Recurrence Relations
A recurrence relation defines a sequence where each term depends on previous terms. Recurrences naturally arise in algorithm analysis (divide-and-conquer, dynamic programming) and counting problems.
Definition and Examples
A recurrence has a formula relating aₙ to earlier terms and initial conditions. Examples: Fibonacci (aₙ = aₙ₋₁ + aₙ₋₂), factorial (aₙ = n · aₙ₋₁), Tower of Hanoi (Tₙ = 2Tₙ₋₁ + 1). The order of a recurrence is the number of previous terms it depends on.
Solving Linear Recurrences
A linear homogeneous recurrence with constant coefficients has the form aₙ = c₁aₙ₋₁ + c₂aₙ₋₂ + .... The characteristic equation replaces aₙ with rⁿ. For distinct roots r₁, r₂: aₙ = A·r₁ⁿ + B·r₂ⁿ. For repeated root r: aₙ = (A + Bn)·rⁿ. Constants are determined by initial conditions.

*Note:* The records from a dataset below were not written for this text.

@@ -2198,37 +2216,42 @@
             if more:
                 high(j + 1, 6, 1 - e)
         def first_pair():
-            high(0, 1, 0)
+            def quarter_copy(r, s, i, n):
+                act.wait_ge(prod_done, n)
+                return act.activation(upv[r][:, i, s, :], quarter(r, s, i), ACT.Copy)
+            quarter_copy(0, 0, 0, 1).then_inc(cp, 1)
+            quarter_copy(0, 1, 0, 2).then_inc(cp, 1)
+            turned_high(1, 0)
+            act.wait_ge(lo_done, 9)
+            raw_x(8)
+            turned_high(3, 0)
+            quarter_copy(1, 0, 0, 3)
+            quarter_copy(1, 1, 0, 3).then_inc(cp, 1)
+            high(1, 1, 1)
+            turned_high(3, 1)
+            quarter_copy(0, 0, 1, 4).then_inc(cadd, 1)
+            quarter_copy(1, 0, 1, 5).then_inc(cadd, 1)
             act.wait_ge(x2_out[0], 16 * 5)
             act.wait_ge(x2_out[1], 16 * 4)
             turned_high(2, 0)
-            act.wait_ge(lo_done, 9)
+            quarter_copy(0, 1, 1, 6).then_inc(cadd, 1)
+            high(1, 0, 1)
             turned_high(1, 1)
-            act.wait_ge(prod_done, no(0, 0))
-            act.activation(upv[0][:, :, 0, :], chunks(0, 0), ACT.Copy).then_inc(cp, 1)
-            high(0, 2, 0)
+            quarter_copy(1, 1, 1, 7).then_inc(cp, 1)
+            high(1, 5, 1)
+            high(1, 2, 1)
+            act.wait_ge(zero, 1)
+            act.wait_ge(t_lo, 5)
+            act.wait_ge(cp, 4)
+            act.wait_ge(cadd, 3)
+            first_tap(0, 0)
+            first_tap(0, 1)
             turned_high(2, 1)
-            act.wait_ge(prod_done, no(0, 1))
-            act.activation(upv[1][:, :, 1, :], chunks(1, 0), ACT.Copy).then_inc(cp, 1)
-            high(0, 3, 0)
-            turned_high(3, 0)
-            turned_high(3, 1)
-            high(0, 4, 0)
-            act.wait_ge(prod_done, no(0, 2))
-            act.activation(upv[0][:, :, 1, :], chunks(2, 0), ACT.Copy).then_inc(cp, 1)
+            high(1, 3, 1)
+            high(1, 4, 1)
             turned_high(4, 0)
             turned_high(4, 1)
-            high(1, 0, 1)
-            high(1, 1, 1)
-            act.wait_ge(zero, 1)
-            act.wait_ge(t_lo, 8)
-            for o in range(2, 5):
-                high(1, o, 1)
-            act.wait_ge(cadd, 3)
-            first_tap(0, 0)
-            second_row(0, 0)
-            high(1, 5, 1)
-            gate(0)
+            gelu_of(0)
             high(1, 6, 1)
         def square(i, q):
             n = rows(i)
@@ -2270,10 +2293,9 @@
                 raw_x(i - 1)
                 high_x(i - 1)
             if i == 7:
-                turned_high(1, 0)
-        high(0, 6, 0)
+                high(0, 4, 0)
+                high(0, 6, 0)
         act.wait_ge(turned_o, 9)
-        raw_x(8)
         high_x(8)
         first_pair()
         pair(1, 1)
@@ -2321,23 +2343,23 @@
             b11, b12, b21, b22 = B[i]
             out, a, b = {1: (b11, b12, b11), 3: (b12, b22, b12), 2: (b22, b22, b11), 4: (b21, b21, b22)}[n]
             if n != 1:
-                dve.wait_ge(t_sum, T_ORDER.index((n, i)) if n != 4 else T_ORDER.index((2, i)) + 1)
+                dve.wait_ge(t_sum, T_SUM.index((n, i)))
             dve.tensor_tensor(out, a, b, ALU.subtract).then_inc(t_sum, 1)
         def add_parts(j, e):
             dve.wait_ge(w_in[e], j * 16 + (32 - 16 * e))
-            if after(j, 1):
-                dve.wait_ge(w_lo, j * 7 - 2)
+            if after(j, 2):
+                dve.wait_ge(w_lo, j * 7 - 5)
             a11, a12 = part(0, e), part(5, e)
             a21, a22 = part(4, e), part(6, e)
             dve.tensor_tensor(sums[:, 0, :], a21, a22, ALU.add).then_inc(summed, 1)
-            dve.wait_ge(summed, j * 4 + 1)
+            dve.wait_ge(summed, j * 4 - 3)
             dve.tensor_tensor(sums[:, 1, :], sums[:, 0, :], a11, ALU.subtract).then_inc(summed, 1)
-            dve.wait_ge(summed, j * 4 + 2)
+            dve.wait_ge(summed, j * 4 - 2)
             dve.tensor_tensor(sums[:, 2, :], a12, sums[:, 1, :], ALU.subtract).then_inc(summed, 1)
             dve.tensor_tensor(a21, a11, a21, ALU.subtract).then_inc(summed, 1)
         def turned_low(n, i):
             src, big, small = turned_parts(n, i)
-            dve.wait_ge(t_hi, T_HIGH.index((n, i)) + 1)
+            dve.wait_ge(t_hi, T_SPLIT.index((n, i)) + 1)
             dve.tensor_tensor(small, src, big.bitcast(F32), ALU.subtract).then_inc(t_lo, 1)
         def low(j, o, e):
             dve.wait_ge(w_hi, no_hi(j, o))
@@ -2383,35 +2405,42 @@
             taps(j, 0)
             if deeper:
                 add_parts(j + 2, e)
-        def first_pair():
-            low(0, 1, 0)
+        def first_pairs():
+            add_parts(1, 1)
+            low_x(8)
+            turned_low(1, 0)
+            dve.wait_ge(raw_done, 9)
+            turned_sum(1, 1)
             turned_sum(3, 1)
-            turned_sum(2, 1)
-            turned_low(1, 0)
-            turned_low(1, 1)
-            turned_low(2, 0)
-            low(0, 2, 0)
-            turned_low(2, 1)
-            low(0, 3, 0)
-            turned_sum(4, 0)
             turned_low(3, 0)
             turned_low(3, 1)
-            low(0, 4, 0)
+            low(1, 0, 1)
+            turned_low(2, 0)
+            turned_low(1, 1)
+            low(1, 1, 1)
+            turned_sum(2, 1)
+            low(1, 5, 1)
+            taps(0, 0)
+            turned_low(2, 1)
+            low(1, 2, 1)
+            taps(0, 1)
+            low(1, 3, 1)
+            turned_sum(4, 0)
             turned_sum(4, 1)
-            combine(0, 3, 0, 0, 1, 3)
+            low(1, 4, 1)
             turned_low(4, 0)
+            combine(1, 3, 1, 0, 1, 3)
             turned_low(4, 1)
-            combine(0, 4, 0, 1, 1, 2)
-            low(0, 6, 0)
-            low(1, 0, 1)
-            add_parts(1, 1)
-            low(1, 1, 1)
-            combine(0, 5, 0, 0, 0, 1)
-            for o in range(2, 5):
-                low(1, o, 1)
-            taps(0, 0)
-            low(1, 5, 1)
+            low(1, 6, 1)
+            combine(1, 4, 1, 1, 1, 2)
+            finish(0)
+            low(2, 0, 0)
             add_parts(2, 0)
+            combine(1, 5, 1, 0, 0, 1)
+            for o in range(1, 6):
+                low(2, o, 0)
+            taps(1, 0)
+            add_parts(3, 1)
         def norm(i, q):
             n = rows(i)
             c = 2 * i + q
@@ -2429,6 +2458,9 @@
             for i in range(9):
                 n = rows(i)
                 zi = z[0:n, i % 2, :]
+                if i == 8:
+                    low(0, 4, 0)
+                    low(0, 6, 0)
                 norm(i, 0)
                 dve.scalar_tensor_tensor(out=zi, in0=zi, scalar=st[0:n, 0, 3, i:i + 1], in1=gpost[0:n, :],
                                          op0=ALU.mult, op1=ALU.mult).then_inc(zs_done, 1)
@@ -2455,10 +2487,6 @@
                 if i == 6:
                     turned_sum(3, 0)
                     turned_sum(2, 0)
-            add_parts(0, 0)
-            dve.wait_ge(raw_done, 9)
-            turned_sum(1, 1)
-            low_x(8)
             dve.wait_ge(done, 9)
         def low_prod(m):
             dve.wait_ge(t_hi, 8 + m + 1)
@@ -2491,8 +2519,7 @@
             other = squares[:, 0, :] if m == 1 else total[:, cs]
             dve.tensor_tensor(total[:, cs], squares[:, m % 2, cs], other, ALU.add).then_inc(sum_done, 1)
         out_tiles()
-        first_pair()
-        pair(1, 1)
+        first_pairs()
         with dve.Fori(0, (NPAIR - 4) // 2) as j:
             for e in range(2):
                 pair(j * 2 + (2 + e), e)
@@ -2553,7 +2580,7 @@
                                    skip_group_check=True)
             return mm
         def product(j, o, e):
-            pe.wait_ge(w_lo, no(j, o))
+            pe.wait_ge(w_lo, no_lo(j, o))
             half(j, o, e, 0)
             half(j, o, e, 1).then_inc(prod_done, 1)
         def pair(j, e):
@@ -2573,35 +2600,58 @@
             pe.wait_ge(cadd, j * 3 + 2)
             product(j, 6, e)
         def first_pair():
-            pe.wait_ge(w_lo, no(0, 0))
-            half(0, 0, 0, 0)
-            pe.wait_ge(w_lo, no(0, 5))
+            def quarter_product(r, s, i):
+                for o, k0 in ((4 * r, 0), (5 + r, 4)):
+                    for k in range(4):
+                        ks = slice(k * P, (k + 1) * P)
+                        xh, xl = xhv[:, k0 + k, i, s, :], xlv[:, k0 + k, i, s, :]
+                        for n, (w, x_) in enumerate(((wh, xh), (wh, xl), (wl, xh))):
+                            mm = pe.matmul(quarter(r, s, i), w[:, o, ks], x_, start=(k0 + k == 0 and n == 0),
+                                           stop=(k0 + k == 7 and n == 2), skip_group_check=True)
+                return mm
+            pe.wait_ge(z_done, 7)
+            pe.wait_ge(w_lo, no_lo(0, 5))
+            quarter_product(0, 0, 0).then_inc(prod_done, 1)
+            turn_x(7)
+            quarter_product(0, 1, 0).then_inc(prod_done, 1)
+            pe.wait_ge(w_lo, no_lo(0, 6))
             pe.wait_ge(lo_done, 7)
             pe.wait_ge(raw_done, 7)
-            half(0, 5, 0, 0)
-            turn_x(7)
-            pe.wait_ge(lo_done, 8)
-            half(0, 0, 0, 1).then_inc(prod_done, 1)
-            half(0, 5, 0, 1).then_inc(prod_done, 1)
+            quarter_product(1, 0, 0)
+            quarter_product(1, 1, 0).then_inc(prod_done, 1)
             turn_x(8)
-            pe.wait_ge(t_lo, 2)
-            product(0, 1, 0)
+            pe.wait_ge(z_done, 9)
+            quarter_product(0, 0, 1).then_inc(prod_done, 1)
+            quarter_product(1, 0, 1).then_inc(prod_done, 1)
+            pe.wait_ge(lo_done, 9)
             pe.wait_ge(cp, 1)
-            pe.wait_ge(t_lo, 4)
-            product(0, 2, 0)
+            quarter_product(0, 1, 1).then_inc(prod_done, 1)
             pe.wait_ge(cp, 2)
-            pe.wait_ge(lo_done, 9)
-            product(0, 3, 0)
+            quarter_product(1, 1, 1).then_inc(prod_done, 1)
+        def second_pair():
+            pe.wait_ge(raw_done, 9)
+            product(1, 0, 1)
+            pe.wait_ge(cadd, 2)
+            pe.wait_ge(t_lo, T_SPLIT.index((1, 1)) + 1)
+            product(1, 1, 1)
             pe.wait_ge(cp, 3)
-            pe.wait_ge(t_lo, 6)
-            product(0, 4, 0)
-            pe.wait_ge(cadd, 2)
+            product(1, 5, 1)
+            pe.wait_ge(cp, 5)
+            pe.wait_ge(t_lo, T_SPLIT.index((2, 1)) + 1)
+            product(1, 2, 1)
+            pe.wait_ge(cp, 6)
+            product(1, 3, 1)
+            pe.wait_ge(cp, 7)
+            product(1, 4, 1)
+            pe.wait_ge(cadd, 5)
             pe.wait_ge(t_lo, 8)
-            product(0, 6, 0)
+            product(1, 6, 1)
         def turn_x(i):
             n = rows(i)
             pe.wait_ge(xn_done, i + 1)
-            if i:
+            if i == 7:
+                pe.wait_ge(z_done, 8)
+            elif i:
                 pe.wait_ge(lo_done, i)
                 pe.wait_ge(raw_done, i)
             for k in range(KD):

Non-homogeneous Recurrences
Non-homogeneous recurrences have an additional function: aₙ = c₁aₙ₋₁ + f(n). The solution is the general solution of the homogeneous part plus a particular solution. Methods include undetermined coefficients and variation of parameters.
The Master Theorem
The Master Theorem solves recurrences of the form T(n) = aT(n/b) + f(n), common in divide-and-conquer algorithms. Three cases compare f(n) with n^(log_b a): Case 1: f is polynomially smaller → T = Θ(n^(log_b a)). Case 2: f is equal → T = Θ(n^(log_b a) log n). Case 3: f is polynomially larger → T = Θ(f(n)).
Recursion Tree Method
The recursion tree visualises the recurrence by drawing the work done at each level. Sum the work across all levels to get the total. This method provides intuition and can be used to guess a solution, which is then verified by substitution.
Generating Functions
A generating function represents a sequence as coefficients of a power series: G(x) = Σ aₙxⁿ. Operations on generating functions correspond to operations on sequences. They provide a powerful algebraic method for solving recurrences and counting problems.
Applications
Recurrences analyse algorithm complexity: merge sort (T(n) = 2T(n/2) + n → Θ(n log n)), binary search (T(n) = T(n/2) + 1 → Θ(log n)). Dynamic programming converts recursive formulations into iterative solutions. Counting problems like derangements and Catalan numbers use recurrences.
Summary
Recurrence relations are essential for analysing recursive algorithms and solving counting problems. The characteristic equation, Master Theorem, and generating functions provide systematic solution methods.